A situação vivida pela professora reflete uma realidade de mercado. Eletricistas, encanadores e demais prestadores de pequenos serviços sumiram do mercado doméstico. O boom da construção civil - com bons salários e trabalho de sobra - absorveu a mão de obra existente e deixou uma lacuna na área dos pequenos serviços. Isso abre em cidades do interior um nicho de mercado já difundido nos grandes centros: as empresas prestadoras de serviços de manutenção predial.
Essas empresas reúnem equipes de profissionais em várias áreas e, na prática, acabam com o amadorismo na relação entre o contratante do serviço e o profissional. ''Em 24 horas mandamos na sua casa uma pessoa para resolver o seu problema. Sempre um representante da empresa vai junto para assegurar que tudo será feito conforme o cliente pediu'', afirma Marcus Vinícius Gaino, que há dois meses abriu em Londrina uma empresa (Belgamo) que executa serviços de manutenção em condomínios.
Ele (amdministrador) e o sócio Marco Flores (arquiteto) trabalhavam em uma construtora e tiveram a ideia de montar o negócio porque constataram a demanda na área. A empresa agrega parceiros nas áreas elétrica, hidráulica, de pintura, pequenas reformas, entre outras. Os preços cobrados são R$ 40 para a primeira hora e R$ 20 para as demais.
Para montar a empresa, os sócios foram para São Paulo conhecer o mercado. Gaino diz que São Paulo, Rio de Janeiro e o Distrito Federal são as regiões com mais ''know-how'' em relação à manutenção predial. ''Depois do Palace II (edifício construído pelo ex-deputado Sérgio Naya, que desabou em 1998, no Rio de Janeiro), as leis ficaram muito mais severas'', destaca.
Segundo Gaino, Londrina tem hoje entre 1,3 mil e 1,4 mil edifícios. Ele diz que há demanda por manutenção em todas as regiões. ''Na Gleba Palhano, por ser uma região nova, as pessoas estão mais preocupadas com prevenção, e no centro, por ser antigo, o trabalho é mais corretivo'', observa.
Demanda aquecida
O engenheiro elétrico Albert Henrique Bernardi também está criando uma estrutura para atender serviços de manutenção elétrica. Ele já tem uma empresa (Eletrolink) que instala cabeamento de rede de computadores e telefonia e, recentemente, passou atender outros serviços, como troca de chuveiro e instalação de luminária, tomadas, extensão elétrica. ''Como havia demanda, eu sempre acabava fazendo manutenção elétrica para vizinhos e amigos. Os pedidos aumentaram e eu agreguei esse serviço'', diz Bernardi, que planeja montar uma equipe de profissionais conforme a demanda for crescendo. Ele cobra R$ 30 pela primeira hora de atendimento.
Para Nestor Correia, vice-presidente do Sindicato da Habitação e Condomínios (Secovi), regional de Londrina, com o ritmo acelerado da construção civil, o mercado ficou carente de profissionais para manutenção doméstica. ''Os profissionais que antes atendiam rapidamente, hoje demoram mais de oito dias para pegarem um serviço.
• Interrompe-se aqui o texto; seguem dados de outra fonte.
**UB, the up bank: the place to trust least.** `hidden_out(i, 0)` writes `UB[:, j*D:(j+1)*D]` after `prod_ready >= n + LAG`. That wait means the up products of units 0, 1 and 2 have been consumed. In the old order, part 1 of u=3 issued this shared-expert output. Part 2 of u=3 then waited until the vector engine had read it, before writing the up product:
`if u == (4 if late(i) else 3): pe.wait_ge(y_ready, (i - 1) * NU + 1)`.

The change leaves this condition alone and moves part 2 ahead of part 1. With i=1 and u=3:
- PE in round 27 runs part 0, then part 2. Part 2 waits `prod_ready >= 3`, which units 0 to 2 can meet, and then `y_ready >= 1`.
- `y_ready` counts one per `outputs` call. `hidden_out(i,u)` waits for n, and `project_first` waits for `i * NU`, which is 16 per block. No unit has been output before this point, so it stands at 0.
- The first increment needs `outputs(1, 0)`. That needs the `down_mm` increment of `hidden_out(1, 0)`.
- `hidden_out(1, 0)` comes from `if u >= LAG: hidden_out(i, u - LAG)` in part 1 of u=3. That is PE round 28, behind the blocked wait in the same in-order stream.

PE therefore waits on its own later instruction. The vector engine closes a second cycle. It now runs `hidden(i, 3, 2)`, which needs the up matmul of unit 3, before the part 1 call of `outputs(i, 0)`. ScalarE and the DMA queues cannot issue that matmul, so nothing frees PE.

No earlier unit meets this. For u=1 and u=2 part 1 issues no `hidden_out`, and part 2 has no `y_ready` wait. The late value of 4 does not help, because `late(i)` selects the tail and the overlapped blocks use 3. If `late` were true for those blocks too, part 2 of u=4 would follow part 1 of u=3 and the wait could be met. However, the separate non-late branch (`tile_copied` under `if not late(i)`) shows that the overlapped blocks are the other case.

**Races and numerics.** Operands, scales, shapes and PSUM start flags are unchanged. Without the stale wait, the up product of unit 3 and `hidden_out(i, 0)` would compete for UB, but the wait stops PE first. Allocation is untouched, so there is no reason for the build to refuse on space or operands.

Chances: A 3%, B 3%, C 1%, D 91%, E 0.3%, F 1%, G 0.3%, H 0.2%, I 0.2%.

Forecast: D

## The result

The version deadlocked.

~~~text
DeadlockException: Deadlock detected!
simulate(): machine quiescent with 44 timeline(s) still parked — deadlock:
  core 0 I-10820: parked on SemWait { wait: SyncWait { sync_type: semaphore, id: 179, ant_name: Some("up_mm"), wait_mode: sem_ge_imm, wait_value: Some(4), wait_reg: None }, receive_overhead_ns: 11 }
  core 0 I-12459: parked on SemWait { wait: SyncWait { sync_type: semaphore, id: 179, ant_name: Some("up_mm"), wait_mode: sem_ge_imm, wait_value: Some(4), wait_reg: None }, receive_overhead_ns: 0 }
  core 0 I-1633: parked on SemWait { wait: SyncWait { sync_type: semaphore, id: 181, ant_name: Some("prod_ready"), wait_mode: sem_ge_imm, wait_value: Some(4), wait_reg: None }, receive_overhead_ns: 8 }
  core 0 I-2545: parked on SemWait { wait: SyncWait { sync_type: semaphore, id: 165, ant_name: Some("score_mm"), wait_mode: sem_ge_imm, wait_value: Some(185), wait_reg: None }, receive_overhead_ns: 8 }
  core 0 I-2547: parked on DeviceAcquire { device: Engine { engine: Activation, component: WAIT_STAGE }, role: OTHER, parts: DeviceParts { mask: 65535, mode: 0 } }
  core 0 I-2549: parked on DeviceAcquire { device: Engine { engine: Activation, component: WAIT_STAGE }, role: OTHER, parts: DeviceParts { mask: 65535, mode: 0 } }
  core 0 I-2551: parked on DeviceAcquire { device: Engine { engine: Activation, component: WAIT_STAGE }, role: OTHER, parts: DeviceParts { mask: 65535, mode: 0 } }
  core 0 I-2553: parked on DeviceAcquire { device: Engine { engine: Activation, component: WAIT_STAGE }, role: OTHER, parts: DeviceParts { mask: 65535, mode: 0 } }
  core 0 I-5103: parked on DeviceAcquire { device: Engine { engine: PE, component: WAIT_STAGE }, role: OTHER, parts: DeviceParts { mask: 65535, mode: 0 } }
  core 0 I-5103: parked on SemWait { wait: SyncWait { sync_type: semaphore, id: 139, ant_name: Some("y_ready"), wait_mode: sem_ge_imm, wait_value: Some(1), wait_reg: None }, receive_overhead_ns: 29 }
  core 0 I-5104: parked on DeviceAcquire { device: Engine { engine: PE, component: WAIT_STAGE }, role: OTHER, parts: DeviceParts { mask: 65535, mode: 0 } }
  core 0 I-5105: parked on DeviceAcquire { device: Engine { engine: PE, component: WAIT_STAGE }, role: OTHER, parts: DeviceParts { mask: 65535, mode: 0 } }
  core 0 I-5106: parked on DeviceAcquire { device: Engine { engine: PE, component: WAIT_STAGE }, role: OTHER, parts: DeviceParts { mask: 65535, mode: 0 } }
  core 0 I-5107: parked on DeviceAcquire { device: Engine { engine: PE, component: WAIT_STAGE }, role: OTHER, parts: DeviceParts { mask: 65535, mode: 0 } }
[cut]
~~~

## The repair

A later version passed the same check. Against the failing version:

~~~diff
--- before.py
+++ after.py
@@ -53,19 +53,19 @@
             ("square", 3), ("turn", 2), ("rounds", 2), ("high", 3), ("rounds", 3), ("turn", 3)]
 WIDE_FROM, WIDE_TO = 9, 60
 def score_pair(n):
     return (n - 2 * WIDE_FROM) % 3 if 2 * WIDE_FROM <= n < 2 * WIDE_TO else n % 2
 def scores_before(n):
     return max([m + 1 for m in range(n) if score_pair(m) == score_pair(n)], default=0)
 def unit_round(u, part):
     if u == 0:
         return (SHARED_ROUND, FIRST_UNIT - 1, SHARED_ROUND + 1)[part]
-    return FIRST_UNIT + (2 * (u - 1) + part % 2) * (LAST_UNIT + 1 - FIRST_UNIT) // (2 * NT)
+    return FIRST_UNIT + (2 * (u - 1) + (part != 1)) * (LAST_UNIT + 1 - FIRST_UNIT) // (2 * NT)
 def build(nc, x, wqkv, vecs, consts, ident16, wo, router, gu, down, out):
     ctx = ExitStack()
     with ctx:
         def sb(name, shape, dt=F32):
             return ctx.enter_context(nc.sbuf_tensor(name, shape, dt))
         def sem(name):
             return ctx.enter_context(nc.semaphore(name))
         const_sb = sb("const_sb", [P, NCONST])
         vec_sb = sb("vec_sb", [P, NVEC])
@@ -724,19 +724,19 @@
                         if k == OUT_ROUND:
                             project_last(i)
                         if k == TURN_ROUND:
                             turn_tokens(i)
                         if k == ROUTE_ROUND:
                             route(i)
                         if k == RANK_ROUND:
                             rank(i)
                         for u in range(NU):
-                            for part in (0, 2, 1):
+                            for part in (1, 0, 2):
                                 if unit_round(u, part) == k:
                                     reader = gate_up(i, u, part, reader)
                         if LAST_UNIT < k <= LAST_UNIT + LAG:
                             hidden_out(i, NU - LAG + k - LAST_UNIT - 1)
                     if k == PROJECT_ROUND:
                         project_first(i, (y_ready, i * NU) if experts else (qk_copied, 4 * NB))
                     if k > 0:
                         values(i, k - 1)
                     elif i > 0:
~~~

Isso envolve eletricistas, encanadores, pessoal que faz pintura, pequenas reformas, reparação de calha. Não tem desemprego nestas áreas. E o cidadão isolado, quando precisa desse tipo de serviço, acaba ficando na mão'', repara.
André Almeida, gerente de uma administradora de condomínios (Almeida Condomínios), diz que por enquanto não sente falta de profissionais para manutenção. Ele tem parceria com ''três ou quatro'' autônomos, que já o atendem há algum tempo. Quando precisar de mais, no entanto, teme encontrar dificuldade. ''Muitos dos profissionais bons, com experiência, são aqueles que cresceram fazendo aquilo. Hoje o mercado é diferente'', observa.